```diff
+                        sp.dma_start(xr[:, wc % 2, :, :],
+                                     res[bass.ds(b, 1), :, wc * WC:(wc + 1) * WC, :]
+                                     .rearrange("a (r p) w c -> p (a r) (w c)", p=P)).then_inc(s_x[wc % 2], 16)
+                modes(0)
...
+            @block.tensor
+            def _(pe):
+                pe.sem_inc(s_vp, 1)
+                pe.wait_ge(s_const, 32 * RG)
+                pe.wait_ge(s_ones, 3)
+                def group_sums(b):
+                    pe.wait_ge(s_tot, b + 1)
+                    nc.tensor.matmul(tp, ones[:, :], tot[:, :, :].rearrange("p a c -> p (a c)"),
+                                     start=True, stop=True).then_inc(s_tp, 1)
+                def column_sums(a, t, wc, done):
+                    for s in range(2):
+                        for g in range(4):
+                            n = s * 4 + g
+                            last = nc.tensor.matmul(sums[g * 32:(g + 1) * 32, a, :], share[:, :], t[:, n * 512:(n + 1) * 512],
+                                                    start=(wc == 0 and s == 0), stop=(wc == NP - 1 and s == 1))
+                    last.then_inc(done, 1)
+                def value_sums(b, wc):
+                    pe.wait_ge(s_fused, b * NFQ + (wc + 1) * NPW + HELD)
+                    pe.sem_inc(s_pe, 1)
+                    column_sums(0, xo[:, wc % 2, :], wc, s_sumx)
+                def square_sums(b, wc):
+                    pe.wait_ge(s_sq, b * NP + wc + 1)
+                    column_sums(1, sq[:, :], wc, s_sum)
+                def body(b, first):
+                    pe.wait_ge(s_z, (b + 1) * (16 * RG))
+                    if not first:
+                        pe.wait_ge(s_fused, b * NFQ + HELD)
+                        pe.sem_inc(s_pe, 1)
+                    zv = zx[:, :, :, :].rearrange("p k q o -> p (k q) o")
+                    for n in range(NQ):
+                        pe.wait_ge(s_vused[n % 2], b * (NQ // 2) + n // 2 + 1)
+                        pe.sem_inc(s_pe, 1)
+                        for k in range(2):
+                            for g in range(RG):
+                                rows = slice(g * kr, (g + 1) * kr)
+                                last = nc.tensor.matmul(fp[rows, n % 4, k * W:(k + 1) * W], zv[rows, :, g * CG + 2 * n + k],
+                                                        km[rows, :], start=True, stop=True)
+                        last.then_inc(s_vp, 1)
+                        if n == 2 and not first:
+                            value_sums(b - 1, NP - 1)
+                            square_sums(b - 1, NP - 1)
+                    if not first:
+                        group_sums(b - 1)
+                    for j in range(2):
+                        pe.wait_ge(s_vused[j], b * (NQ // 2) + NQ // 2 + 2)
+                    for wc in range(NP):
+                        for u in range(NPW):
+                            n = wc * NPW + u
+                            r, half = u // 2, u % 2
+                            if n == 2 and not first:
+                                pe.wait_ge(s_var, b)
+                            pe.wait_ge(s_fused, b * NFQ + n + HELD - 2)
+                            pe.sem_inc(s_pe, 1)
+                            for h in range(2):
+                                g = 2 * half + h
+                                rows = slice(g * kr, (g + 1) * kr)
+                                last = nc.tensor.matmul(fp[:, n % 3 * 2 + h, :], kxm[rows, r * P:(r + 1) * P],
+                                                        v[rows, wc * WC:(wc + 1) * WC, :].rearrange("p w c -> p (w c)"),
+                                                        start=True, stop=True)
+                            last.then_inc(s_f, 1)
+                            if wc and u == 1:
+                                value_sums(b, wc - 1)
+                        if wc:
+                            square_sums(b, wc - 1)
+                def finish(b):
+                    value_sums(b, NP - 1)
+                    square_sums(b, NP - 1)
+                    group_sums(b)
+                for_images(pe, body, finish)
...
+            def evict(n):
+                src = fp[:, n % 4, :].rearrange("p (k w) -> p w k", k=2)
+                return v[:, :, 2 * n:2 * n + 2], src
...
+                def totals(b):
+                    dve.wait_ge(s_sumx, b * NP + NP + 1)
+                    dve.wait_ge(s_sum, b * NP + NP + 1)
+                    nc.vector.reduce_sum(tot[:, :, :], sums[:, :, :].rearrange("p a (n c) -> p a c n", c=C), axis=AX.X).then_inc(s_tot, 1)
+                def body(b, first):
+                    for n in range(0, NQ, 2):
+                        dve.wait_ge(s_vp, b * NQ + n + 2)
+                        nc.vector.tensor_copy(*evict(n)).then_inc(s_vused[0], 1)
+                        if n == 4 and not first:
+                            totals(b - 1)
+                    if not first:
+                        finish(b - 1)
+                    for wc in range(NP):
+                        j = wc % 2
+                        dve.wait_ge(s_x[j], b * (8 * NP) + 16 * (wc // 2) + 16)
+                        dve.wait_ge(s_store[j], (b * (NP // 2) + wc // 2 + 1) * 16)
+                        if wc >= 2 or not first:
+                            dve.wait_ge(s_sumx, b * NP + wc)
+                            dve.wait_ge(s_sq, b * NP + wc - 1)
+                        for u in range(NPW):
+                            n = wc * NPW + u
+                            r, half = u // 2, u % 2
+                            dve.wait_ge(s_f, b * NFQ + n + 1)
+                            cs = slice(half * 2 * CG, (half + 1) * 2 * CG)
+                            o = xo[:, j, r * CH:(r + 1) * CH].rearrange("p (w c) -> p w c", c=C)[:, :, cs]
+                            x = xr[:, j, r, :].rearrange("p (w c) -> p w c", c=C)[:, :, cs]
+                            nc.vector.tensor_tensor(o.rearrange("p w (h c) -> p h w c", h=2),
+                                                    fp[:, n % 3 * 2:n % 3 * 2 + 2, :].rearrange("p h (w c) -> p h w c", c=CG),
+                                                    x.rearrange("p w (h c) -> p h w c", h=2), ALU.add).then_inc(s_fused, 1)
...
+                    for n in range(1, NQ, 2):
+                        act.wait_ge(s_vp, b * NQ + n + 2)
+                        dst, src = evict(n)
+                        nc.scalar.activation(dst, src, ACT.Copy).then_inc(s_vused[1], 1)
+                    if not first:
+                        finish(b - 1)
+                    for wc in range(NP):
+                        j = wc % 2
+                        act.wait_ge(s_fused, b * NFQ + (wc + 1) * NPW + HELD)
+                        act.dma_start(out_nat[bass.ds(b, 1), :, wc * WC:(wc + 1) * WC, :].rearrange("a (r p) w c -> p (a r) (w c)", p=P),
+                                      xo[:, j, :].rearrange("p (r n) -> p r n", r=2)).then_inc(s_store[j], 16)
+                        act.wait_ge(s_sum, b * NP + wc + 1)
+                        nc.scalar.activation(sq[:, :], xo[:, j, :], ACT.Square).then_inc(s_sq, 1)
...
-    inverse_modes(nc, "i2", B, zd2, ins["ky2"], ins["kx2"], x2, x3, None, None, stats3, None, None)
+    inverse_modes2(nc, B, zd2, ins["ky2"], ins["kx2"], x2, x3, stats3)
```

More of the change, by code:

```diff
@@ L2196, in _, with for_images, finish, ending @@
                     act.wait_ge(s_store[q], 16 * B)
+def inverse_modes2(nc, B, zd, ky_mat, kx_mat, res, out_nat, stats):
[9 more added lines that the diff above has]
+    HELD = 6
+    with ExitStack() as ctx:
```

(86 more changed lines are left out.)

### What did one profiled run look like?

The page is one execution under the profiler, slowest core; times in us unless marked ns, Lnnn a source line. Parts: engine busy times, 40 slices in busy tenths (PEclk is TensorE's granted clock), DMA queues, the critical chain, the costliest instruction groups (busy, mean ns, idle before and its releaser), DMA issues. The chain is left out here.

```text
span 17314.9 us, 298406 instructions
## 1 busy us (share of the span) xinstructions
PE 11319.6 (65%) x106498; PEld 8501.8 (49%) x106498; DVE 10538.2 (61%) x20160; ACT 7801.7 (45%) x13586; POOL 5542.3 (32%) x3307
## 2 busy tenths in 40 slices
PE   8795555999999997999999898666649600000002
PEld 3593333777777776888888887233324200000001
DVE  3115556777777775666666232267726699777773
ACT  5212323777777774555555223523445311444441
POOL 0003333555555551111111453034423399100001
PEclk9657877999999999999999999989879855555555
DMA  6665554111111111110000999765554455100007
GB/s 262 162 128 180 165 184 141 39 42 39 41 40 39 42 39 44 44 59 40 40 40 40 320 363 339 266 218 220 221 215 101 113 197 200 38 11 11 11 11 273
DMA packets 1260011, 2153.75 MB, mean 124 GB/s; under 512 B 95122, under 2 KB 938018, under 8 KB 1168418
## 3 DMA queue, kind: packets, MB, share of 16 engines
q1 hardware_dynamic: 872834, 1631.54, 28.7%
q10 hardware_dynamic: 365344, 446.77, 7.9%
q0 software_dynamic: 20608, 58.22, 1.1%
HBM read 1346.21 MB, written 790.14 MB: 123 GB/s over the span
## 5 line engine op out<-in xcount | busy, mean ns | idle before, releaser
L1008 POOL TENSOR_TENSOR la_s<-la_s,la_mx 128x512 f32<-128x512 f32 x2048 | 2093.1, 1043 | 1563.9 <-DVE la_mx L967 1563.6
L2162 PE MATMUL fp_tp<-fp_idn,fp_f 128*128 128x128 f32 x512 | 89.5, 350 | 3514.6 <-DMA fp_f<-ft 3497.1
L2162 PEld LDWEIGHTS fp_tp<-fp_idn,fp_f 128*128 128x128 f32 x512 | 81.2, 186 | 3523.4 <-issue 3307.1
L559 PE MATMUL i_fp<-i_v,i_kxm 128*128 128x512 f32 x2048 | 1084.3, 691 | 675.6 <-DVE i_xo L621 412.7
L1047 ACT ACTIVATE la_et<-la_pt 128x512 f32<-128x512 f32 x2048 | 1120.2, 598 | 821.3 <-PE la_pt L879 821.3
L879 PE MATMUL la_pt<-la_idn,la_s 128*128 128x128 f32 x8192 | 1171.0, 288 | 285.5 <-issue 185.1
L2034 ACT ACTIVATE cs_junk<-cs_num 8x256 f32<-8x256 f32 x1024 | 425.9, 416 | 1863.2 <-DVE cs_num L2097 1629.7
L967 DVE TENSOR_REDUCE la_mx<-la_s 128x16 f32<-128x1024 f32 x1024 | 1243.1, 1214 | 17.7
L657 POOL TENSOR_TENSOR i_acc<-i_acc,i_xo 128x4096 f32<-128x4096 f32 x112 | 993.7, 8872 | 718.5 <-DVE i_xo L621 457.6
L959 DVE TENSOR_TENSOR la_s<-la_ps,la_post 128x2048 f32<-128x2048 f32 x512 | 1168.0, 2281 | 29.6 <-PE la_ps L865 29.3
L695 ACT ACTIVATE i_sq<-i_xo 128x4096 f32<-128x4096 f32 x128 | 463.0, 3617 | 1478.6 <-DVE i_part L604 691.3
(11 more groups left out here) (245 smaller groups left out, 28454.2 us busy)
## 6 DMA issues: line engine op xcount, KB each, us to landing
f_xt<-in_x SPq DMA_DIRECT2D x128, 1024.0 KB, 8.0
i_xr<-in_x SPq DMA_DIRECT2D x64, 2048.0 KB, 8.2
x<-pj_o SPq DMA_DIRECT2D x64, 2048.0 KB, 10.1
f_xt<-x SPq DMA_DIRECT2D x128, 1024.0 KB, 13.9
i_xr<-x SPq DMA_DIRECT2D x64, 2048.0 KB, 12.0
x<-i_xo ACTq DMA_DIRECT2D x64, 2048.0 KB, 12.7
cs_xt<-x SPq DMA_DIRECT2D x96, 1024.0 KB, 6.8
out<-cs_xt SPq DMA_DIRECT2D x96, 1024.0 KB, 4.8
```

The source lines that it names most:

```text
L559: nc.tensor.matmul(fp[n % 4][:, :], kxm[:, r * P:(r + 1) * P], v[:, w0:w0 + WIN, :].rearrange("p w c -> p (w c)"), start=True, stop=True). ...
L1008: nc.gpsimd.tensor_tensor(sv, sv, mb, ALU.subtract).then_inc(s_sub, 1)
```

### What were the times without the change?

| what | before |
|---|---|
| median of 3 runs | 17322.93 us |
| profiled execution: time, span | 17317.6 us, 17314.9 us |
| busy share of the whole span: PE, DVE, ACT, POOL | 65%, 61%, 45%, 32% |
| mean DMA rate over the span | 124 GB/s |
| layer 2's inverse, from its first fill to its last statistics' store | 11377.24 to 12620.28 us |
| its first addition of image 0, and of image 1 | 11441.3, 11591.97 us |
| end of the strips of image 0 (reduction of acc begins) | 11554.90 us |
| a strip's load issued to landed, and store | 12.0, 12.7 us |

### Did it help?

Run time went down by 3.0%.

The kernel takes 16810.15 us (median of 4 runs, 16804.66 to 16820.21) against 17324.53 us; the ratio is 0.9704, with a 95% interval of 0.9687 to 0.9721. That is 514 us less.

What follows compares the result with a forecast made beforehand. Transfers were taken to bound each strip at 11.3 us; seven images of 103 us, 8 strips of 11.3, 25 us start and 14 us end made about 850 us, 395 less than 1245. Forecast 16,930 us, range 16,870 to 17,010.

_What you will do_
State the number of lines in the material above that hold the word "span", adding nothing else.

_Reply_
6